Their experiment is important to know that under some certain conditions subjects do make curved trajectories in planer reaching movements. (by Y.Z.)
John W. Krakauer, Maria-Felice Ghilardi and Claude Ghez, "Independent learning of internal models for kinetic and dynamic control of reaching"
The main finding that was supported by the results of the experiments is that learning of another model with conflicting sensorimotor mappings interferes with the memory of previously learned models. This concept improves current computational methods as it suggests including both kinematic and dynamic sources of error, instead of combining both performance errors. (by M.D.)
Sarah E. Criscimagna-Hemminger, Opher Donchin, Micheal S. Gazzaniga and Reza Shadmehr, "Learned Dynamics of Reaching Movements Generalize From Dominant to Nondominant Arm"

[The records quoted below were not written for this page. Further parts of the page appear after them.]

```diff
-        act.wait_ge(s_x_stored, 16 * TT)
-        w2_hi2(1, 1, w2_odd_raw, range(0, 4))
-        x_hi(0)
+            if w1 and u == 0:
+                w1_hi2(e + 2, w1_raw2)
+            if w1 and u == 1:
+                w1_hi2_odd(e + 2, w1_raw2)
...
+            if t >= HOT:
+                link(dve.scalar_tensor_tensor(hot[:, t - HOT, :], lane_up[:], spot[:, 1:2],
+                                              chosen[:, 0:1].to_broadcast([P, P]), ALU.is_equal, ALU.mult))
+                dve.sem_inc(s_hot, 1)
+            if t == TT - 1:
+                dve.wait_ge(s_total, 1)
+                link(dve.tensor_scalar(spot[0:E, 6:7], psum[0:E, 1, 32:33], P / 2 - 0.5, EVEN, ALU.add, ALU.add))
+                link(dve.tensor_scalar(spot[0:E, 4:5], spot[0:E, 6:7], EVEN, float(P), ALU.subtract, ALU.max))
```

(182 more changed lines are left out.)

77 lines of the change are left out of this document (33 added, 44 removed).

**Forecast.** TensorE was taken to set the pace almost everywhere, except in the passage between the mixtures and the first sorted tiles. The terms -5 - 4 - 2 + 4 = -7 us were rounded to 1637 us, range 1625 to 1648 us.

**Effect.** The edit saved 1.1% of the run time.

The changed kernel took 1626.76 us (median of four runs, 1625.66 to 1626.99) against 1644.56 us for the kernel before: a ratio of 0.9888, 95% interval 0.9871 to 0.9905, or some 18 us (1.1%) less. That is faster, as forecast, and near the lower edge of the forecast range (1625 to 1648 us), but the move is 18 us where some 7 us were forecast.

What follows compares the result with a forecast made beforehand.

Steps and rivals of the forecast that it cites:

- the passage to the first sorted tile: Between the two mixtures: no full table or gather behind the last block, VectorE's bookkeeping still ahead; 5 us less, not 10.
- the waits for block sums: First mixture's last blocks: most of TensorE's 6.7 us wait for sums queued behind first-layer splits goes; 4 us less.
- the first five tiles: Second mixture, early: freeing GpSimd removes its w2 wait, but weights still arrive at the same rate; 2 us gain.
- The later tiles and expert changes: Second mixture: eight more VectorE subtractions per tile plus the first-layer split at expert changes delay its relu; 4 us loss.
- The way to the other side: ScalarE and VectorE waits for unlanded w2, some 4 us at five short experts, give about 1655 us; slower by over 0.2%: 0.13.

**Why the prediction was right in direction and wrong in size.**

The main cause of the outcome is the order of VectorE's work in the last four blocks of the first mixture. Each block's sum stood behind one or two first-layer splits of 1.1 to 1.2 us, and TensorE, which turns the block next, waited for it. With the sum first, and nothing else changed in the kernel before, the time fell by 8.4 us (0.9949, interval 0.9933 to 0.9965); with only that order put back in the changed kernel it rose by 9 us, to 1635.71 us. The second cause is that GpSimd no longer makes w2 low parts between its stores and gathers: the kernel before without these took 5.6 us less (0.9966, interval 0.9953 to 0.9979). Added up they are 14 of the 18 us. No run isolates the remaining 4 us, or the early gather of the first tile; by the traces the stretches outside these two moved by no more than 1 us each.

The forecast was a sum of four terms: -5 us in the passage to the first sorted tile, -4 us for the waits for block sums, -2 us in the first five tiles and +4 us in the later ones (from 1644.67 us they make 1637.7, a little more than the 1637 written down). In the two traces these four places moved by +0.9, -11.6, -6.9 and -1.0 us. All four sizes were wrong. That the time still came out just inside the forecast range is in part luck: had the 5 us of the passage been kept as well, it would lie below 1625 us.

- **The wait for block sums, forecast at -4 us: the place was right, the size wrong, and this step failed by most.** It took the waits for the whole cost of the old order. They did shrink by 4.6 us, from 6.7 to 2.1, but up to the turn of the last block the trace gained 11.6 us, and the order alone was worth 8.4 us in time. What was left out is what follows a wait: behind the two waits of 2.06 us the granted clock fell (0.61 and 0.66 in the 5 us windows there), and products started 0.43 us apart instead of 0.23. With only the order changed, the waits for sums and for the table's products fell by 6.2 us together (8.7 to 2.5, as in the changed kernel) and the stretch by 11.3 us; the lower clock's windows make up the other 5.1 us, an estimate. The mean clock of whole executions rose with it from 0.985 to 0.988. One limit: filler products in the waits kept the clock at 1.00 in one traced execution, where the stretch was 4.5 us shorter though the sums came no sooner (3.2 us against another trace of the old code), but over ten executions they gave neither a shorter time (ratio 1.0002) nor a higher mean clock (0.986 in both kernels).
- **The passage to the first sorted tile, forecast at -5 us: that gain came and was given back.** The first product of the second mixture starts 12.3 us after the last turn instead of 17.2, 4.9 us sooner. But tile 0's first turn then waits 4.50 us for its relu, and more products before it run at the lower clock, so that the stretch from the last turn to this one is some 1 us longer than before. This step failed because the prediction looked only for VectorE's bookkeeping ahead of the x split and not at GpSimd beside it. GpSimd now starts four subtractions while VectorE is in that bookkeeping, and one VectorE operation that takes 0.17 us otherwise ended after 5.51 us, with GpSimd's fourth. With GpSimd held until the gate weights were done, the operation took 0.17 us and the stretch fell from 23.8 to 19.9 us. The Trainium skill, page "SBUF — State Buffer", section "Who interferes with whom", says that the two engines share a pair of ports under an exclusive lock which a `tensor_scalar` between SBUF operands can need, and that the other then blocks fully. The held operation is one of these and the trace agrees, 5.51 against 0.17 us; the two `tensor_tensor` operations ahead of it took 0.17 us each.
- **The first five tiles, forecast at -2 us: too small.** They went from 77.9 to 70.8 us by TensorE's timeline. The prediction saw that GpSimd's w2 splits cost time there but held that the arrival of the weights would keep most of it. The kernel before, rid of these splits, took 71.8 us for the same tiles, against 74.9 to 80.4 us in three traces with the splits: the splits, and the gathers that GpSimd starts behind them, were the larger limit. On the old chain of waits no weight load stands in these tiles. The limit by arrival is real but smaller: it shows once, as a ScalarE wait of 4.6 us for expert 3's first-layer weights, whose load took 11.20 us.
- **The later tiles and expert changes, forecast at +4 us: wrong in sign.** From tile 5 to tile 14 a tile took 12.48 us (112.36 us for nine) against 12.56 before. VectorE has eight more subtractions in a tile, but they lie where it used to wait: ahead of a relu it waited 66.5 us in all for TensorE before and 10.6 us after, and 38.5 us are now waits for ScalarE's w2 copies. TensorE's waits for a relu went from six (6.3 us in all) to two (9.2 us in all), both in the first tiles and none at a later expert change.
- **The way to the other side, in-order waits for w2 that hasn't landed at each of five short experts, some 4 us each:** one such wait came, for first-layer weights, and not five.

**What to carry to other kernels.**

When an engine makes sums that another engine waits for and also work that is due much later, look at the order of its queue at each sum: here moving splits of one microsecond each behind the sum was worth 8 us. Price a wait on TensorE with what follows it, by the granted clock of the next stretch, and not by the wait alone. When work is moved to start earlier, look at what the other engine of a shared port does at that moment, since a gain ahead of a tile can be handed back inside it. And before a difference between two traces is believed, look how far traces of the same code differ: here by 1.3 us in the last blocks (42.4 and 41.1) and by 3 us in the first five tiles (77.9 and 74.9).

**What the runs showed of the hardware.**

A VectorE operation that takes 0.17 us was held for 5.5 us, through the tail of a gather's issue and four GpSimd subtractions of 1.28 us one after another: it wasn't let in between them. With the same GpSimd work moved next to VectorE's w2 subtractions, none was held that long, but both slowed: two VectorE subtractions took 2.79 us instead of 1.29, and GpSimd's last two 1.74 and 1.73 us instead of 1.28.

The purpose of the paper is to investigate inter-limb generalization. The goal is to discover the type of coordinate this generalization is based on and the neural basis of it. The result shows that generalization occurred only from the dominant to the non-dominant hand and it is based on an extrinsic coordinate. Moreover, inter-hemisphere communication does not depend on the corpus callosum. The result is useful to understand the ability of brain in executing what it has learned. (by Y.Z.)